Extracted records ▸
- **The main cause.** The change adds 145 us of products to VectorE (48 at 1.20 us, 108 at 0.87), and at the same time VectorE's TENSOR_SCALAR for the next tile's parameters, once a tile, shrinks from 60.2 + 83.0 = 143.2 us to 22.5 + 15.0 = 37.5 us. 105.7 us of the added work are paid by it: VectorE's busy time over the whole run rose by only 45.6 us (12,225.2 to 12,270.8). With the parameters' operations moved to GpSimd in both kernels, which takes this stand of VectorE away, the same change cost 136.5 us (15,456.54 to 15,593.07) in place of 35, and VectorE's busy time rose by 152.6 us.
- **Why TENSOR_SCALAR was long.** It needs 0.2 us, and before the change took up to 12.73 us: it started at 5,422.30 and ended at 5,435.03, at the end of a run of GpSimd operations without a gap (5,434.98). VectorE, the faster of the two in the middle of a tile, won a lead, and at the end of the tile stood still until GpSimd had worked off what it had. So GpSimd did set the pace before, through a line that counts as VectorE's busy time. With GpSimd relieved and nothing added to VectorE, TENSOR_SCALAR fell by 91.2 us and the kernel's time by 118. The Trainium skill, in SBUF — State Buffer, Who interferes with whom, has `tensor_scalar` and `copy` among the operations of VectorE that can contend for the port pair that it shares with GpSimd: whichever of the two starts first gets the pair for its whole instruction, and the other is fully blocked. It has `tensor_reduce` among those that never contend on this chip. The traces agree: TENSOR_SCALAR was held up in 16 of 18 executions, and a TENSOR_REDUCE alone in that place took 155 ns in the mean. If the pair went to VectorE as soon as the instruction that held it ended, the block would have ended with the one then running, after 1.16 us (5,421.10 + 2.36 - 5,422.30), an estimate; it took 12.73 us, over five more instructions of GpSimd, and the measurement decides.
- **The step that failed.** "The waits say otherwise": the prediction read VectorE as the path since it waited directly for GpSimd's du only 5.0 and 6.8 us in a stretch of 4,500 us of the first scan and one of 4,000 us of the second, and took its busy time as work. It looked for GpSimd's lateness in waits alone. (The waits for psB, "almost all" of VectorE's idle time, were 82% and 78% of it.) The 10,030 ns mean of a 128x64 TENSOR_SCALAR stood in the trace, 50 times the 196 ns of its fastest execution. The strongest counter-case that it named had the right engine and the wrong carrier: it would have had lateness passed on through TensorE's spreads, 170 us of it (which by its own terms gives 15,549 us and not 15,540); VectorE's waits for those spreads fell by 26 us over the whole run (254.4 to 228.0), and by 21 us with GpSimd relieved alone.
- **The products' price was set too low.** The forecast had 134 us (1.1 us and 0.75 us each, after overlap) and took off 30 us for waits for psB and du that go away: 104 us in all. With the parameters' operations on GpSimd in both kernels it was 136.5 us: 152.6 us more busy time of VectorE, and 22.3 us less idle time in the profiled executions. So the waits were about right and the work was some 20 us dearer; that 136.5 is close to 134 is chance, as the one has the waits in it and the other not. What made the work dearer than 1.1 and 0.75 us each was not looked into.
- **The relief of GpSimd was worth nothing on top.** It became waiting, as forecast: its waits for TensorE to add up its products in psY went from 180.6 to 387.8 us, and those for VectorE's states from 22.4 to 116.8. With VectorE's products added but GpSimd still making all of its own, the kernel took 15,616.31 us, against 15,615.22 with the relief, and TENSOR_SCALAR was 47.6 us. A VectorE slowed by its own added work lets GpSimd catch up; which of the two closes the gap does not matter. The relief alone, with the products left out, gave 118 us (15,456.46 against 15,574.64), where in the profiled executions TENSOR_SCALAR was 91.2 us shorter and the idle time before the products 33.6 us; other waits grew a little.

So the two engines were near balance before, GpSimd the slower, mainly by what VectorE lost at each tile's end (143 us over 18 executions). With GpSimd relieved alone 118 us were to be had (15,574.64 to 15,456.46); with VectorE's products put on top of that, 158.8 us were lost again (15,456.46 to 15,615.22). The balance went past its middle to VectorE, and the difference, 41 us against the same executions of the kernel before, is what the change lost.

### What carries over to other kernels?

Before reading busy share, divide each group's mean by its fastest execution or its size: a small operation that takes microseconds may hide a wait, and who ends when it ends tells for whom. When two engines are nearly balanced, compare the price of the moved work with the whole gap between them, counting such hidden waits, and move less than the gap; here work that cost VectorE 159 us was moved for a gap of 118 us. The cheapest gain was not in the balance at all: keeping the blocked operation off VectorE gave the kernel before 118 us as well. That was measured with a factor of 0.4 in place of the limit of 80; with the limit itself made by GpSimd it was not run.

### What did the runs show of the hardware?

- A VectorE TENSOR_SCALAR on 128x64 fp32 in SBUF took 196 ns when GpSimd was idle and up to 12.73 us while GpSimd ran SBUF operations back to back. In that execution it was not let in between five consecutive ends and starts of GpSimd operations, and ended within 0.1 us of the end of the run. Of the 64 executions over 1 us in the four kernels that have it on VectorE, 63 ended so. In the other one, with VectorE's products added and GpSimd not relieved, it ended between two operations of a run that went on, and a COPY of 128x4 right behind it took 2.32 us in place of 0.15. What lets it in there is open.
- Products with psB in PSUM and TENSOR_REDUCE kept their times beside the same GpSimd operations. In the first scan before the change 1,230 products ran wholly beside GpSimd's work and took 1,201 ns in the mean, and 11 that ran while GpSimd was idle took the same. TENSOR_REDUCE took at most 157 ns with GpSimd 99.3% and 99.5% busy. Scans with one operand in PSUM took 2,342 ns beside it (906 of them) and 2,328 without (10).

---

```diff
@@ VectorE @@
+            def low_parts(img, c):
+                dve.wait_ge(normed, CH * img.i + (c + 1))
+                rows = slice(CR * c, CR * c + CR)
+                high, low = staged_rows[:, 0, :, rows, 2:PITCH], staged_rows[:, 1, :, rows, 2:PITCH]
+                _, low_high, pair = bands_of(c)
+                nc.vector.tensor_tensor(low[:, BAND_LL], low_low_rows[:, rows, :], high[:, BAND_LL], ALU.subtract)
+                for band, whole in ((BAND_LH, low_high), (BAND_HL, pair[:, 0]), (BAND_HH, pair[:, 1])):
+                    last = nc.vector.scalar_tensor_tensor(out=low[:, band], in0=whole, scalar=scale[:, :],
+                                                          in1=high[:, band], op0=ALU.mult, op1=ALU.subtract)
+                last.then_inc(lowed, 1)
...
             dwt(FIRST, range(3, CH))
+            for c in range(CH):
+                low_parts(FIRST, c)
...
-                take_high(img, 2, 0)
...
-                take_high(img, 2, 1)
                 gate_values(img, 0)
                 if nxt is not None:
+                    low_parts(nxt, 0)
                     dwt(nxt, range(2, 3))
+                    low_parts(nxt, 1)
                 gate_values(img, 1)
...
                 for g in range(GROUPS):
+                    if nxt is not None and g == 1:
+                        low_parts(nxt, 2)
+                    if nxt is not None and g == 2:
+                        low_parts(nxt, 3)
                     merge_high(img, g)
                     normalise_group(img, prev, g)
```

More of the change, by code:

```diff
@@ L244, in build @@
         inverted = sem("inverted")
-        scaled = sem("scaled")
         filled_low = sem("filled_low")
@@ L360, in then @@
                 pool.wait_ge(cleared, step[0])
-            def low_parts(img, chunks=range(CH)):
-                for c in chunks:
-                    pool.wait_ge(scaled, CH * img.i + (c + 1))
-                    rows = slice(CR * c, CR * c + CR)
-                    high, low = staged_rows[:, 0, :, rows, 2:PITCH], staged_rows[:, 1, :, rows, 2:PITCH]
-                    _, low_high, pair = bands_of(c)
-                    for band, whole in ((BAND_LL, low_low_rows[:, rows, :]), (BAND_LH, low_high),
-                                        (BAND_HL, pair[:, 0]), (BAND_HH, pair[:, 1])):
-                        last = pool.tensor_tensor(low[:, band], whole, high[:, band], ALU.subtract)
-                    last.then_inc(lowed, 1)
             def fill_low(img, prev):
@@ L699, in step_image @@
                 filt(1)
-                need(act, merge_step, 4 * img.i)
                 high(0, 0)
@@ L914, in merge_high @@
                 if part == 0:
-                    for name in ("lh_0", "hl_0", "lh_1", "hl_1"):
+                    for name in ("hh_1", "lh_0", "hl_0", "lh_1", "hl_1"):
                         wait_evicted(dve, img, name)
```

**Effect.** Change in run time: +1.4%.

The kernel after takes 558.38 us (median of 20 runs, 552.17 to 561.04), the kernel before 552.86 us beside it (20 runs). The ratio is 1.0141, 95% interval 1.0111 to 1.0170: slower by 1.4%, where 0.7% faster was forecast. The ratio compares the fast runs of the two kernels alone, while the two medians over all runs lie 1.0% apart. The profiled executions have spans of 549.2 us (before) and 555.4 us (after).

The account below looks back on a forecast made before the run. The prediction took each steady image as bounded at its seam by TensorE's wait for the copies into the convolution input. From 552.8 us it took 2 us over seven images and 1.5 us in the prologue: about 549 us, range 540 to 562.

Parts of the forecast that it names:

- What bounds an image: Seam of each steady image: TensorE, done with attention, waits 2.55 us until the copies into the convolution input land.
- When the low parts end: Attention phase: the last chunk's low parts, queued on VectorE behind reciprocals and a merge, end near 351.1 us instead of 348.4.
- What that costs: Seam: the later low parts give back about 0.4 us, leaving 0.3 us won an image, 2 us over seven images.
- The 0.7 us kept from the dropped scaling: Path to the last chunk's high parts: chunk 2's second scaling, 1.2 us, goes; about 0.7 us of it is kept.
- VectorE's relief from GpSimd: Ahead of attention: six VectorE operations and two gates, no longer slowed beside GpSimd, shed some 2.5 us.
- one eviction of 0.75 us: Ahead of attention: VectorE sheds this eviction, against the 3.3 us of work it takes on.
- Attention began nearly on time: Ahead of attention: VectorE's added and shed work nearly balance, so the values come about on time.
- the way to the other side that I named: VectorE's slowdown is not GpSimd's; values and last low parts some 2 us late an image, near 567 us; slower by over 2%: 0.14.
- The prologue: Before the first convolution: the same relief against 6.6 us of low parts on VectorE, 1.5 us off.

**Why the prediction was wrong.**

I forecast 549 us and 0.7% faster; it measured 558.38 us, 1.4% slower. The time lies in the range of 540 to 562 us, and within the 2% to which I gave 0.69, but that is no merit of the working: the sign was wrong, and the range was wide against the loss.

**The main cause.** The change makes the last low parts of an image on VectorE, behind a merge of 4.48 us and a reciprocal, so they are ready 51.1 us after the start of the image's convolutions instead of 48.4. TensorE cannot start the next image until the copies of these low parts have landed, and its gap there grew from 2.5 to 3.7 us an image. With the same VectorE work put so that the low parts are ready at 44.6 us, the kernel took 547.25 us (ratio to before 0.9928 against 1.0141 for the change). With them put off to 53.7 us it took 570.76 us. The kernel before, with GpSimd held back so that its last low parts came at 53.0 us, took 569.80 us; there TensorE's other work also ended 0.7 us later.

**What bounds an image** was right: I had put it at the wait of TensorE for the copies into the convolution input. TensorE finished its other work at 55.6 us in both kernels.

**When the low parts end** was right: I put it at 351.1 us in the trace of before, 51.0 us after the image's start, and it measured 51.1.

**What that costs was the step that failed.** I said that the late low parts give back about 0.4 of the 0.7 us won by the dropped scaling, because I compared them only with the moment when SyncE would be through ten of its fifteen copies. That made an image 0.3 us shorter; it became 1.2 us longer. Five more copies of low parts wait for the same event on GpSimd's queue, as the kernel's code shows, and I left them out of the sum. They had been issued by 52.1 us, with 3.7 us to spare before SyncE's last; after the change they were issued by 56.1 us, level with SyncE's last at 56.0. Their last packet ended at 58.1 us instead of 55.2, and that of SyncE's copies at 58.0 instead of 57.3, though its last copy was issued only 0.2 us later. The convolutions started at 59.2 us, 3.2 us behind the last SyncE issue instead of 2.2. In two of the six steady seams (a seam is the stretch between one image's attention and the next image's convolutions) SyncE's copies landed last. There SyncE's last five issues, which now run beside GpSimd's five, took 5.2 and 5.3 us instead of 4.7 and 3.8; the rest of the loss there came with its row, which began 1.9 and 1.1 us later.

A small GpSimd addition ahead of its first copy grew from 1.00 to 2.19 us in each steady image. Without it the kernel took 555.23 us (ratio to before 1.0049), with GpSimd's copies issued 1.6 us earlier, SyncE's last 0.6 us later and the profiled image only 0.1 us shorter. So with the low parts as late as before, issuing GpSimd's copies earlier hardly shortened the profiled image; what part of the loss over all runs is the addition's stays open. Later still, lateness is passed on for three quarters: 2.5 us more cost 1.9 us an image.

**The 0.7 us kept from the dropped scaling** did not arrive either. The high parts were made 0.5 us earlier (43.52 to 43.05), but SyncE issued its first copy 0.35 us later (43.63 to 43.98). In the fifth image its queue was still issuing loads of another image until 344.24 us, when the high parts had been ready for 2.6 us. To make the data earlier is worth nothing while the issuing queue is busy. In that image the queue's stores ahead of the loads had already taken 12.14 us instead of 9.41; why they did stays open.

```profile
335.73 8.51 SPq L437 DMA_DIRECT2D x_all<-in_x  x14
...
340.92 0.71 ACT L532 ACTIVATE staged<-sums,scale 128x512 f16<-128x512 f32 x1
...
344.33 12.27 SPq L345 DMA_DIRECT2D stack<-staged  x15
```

Work instruction ▸ Each line of the data above containing the string "seven" is to be copied.

Result for this task ▸
The account below looks back on a forecast made before the run. The prediction took each steady image as bounded at its seam by TensorE's wait for the copies into the convolution input. From 552.8 us it took 2 us over seven images and 1.5 us in the prologue: about 549 us, range 540 to 562.
- What that costs: Seam: the later low parts give back about 0.4 us, leaving 0.3 us won an image, 2 us over seven images.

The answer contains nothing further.